Il y a un nombre croissant de cas rapportés de travailleurs invoquant leur droit de refuser d'exécuter un travail dangereux en raison de la COVID-19 en vertu de dispositions de lois applicables en matière de santé et de sécurité au travail. Par exemple :
- environ une douzaine de travailleurs de la Toronto Transit Commission (TTC) ont collectivement refusé de travailler dans un atelier de tramway en raison d'inquiétudes quant à la pertinence du nettoyage en profondeur des tramways[1];
- près de 166 travailleurs d'une usine d'assemblage automobile située à Windsor ont annoncé leur refus de travailler pendant une journée en réponse au placement en quarantaine volontaire d'un travailleur dû à son exposition indirecte potentielle à la COVID‑19.[2]
Dans les deux cas, un inspecteur du ministère du Travail de l'Ontario a jugé que le refus de travailler ne respectait pas les critères nécessaires, et que les travailleurs exprimant leur refus ont été tenus de reprendre le travail. On peut s'attendre à davantage de refus de travailler de ce type à mesure que la pandémie de la COVID-19 continue de sévir.
Ce bulletin aborde les responsabilités des employeurs en vertu de la législation en matière de santé et de sécurité au travail lorsqu'ils sont confrontés à un refus de travailler en raison d'un prétendu danger. Rappelons que des responsabilités peuvent s'ajouter, en milieu de travail syndiqué, selon les dispositions prévues à la convention collective applicable. Bien que l'accent soit mis sur les lois de l'Ontario, bon nombre de ces principes s'appliqueront de façon générale dans la plupart des autres provinces. Dans tous les cas, les employeurs doivent étudier la situation selon le contexte qui leur est propre.
Qu'est-ce le droit de refuser d'exécuter un travail dangereux ?
Conformément à la Loi sur la santé et la sécurité au travail (la « LSST »), les travailleurs de l'Ontario ont le droit de refuser de travailler s'ils ont des motifs de croire, entre autres, que « les conditions matérielles qui existent dans le lieu de travail », ou un matériel, une machine, un appareil ou un objet qu'ils utilisent ou font fonctionner, sont susceptibles de les mettre en danger. Les critères prévus par la loi pour justifier un refus d'exécuter un travail dangereux varieront selon la juridiction. Toutefois, dans toutes les juridictions, le travailleur n'est pas tenu de prouver qu'il est en danger afin d'entreprendre un refus de travailler, puisqu'il doit plutôt démontrer qu'il croit l'être.

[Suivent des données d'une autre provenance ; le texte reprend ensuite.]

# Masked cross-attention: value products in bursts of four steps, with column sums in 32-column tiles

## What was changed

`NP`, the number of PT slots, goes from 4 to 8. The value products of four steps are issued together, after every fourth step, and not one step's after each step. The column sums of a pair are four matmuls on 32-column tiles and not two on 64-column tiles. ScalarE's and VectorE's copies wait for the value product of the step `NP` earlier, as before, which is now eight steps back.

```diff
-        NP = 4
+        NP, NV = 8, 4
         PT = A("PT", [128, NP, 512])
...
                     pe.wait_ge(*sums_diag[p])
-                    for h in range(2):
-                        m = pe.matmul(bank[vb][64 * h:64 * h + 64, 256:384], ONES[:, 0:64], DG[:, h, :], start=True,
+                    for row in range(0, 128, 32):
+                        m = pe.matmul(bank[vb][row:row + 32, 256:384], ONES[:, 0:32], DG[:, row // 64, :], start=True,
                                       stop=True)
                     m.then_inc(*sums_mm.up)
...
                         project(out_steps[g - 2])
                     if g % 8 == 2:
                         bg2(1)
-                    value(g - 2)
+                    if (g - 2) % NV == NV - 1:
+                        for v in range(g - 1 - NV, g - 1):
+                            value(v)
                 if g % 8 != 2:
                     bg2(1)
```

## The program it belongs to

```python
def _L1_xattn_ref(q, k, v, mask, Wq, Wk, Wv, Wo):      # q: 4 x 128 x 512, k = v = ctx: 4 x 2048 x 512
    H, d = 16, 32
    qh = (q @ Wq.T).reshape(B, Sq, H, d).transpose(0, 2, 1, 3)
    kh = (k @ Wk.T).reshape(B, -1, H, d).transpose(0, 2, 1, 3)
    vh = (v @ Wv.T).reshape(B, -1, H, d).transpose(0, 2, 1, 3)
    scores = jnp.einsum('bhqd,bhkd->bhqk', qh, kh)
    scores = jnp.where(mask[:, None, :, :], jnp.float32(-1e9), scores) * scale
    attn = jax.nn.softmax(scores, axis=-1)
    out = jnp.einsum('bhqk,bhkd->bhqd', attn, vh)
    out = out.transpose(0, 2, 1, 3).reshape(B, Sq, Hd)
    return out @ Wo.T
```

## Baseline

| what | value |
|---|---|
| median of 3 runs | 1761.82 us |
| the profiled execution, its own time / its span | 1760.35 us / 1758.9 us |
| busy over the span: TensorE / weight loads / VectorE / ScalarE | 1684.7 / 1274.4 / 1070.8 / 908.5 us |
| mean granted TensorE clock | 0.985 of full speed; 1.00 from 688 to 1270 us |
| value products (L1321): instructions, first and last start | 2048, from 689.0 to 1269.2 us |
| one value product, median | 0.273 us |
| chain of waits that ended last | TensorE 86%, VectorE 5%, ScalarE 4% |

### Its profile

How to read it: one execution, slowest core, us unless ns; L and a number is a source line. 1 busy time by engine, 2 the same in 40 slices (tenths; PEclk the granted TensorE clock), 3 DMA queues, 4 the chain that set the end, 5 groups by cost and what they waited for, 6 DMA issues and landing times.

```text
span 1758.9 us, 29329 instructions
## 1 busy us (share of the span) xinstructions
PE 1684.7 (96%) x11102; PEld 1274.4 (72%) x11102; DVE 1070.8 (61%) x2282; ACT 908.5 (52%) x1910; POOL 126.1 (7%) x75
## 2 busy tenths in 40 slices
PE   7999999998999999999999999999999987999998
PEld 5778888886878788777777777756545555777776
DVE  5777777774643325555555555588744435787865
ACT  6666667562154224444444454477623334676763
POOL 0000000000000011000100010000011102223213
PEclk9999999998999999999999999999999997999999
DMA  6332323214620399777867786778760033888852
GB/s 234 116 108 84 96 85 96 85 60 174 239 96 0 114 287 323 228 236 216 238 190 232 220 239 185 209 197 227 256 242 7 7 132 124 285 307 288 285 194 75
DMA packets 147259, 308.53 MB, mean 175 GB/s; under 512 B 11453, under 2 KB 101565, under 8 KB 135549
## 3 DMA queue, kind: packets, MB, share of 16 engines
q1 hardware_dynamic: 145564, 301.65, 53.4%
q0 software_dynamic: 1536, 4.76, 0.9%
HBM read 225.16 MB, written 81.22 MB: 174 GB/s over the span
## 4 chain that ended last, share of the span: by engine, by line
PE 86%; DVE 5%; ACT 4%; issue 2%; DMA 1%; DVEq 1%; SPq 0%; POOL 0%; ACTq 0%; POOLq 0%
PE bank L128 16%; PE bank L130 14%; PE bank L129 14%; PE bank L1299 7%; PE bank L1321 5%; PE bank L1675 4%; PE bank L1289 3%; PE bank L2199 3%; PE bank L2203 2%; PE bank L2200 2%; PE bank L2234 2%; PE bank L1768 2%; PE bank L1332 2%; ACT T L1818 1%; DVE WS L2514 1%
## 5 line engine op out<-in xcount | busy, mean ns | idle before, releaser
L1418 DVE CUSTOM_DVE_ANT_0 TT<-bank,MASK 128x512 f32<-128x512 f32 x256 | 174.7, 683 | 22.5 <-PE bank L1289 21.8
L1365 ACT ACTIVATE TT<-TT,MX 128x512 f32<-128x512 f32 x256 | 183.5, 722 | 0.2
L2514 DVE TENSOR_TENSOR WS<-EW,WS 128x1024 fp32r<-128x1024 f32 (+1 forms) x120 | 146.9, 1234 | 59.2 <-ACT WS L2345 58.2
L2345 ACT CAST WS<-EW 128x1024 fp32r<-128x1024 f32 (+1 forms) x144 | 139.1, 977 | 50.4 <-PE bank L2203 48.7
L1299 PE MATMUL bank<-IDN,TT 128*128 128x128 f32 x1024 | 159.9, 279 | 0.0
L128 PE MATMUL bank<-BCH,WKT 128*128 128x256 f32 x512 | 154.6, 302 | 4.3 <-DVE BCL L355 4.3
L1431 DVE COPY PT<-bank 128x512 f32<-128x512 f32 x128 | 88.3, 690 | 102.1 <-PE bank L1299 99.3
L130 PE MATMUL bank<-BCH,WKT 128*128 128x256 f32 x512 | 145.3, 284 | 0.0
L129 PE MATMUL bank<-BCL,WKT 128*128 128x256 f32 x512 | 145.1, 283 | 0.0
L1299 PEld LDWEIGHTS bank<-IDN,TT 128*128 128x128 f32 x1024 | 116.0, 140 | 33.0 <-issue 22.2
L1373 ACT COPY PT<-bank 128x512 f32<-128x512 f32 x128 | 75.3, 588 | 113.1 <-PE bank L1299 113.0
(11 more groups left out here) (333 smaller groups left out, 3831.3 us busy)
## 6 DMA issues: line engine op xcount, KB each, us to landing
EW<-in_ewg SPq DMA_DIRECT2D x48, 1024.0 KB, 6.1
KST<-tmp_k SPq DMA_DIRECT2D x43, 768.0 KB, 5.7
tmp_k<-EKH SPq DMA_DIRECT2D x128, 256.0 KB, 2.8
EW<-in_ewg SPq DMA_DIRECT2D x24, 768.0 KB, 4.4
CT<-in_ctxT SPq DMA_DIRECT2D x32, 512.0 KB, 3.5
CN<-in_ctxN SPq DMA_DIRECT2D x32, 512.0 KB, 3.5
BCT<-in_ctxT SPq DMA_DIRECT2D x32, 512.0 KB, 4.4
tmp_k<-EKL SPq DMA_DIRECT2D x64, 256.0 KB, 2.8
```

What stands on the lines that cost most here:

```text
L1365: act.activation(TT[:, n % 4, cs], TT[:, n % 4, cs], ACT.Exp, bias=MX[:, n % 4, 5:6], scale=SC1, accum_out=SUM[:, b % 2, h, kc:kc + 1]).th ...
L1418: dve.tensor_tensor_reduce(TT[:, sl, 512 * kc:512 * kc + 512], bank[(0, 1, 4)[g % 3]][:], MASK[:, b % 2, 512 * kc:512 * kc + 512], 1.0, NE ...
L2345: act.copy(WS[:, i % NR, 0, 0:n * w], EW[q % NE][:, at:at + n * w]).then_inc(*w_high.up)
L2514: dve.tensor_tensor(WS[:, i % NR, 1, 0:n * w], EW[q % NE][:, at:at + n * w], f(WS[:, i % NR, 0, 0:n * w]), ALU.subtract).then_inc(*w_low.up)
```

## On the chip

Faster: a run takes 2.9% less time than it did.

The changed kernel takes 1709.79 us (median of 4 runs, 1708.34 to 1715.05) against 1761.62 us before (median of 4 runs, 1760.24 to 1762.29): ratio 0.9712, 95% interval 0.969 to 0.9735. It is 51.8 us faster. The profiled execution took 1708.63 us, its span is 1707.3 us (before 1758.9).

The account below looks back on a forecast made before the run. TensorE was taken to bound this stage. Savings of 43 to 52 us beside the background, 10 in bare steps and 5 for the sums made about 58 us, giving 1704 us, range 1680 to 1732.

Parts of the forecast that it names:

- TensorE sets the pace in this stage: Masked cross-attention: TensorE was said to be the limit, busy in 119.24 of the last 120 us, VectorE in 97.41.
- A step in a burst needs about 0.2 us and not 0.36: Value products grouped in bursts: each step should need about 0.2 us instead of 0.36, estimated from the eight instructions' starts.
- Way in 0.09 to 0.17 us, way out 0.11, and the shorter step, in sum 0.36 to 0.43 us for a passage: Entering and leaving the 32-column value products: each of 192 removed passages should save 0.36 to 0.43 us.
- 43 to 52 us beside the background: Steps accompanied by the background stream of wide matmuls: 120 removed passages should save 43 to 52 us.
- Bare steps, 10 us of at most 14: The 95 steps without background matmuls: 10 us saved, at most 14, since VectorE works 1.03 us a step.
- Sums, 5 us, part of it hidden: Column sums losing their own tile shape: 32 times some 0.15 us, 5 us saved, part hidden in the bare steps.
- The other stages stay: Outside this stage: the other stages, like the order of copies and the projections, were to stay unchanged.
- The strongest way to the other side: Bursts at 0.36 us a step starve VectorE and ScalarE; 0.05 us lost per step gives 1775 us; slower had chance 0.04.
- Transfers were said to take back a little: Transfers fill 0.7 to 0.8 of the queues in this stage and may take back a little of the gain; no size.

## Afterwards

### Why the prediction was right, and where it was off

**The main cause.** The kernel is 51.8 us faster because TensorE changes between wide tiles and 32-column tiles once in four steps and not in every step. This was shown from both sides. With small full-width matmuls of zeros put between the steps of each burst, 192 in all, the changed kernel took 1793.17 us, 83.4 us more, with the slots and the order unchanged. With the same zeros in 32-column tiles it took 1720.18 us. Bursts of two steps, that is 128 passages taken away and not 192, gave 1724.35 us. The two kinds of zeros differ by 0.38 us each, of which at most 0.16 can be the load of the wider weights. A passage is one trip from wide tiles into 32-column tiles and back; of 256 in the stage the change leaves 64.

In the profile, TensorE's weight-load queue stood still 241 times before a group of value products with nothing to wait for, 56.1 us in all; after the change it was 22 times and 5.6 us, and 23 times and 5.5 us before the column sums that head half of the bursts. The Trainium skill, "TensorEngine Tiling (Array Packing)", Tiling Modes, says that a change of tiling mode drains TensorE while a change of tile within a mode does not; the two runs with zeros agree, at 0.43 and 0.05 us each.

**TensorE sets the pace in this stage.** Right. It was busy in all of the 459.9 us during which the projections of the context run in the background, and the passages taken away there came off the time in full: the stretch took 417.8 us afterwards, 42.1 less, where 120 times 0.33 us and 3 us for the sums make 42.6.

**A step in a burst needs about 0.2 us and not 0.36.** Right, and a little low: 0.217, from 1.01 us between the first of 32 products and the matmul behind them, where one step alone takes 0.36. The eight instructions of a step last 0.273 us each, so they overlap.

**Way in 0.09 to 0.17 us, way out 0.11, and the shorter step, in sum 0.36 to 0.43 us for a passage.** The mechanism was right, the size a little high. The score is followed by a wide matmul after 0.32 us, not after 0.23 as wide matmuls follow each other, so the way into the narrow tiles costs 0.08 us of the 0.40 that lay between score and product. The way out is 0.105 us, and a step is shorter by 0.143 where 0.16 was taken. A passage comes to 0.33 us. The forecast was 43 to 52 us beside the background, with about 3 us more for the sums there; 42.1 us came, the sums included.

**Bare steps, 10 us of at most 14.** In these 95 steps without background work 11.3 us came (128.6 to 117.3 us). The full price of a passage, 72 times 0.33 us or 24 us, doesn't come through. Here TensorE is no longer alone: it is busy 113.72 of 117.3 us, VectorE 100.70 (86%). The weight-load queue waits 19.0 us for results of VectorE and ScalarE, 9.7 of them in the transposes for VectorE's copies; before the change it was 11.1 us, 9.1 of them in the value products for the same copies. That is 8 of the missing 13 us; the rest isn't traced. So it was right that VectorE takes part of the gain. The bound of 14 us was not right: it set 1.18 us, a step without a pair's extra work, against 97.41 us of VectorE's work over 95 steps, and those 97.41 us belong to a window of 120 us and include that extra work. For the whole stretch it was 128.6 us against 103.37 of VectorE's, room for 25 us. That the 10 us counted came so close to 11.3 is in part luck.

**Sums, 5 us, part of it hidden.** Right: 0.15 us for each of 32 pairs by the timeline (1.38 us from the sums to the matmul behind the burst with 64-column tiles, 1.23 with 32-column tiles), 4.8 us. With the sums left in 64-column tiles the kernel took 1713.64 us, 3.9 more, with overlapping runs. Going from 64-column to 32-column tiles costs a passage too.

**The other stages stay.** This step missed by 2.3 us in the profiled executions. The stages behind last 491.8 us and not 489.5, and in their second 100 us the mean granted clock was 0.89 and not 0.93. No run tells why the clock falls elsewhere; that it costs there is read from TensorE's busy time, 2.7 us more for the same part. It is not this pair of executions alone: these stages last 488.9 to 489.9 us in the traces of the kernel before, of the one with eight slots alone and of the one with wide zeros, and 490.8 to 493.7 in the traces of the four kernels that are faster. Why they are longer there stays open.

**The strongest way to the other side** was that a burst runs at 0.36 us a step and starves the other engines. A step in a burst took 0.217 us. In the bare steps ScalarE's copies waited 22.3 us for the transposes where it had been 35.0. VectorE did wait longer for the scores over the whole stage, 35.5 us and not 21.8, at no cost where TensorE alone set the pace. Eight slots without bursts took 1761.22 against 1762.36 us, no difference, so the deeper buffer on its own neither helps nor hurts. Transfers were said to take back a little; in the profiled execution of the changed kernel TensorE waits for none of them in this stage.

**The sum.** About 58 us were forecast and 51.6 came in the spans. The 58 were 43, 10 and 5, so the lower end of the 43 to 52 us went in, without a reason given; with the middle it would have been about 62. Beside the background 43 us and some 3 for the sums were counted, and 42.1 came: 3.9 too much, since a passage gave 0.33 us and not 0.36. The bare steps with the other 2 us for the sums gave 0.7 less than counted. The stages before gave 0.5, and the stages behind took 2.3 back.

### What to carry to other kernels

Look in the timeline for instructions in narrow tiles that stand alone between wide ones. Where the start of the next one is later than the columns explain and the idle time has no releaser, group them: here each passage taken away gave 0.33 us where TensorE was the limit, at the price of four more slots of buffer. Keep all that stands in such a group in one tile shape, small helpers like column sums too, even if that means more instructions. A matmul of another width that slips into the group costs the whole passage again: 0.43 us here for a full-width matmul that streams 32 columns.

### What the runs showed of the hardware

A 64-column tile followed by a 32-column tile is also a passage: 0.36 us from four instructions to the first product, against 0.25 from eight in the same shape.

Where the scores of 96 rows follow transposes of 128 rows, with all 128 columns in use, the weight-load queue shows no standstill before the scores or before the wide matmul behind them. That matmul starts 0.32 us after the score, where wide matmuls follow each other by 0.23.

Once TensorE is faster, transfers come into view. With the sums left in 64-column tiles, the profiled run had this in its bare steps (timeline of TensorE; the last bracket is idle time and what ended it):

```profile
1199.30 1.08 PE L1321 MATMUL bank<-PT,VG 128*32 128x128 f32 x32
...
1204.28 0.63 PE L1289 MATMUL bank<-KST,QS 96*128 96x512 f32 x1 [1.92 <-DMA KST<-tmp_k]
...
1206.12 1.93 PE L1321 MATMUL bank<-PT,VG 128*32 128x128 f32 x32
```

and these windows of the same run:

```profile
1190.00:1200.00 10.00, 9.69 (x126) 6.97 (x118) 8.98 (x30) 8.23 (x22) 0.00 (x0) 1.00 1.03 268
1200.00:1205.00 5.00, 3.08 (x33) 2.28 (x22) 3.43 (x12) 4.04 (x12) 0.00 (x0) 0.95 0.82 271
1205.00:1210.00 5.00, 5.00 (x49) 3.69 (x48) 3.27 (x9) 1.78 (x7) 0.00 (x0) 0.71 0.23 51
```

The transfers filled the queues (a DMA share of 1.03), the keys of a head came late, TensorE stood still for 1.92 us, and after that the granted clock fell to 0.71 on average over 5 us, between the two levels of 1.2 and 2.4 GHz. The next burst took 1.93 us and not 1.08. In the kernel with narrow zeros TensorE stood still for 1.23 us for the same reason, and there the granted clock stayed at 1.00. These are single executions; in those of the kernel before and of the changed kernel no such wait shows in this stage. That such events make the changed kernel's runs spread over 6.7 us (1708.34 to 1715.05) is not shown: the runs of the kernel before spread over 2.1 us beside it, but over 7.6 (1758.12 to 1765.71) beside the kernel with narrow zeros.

Le droit de refuser d'exécuter un travail dangereux est plus limité pour certaines catégories de travailleurs, qui englobent notamment les pompiers, les agents de police et certains travailleurs de la santé. En général, ces travailleurs n'ont pas le droit de refuser d'exécuter un travail dangereux 1) qui est inhérent à leur emploi ou qui constitue une condition normale de leur emploi, ou 2) lorsque leur refus de travailler mettrait directement en danger la vie, la santé ou la sécurité d'une autre personne.
Que doit faire un employeur à la suite d'un refus d'exécuter un travail dangereux ?
Si un travailleur exerce son droit de refuser d'exécuter un travail dangereux, l'employeur doit suivre le processus d'enquête et de rapport énoncé dans la loi. Il doit notamment :
- mener une enquête interne sur la situation (habituellement en la présence du travailleur exprimant son refus et un délégué à la santé et à la sécurité ou un représentant du travailleur);
- consigner les circonstances du refus de travailler et de l'enquête;
- s'assurer d'avoir pris les mesures nécessaires pour éliminer le danger, le cas échéant.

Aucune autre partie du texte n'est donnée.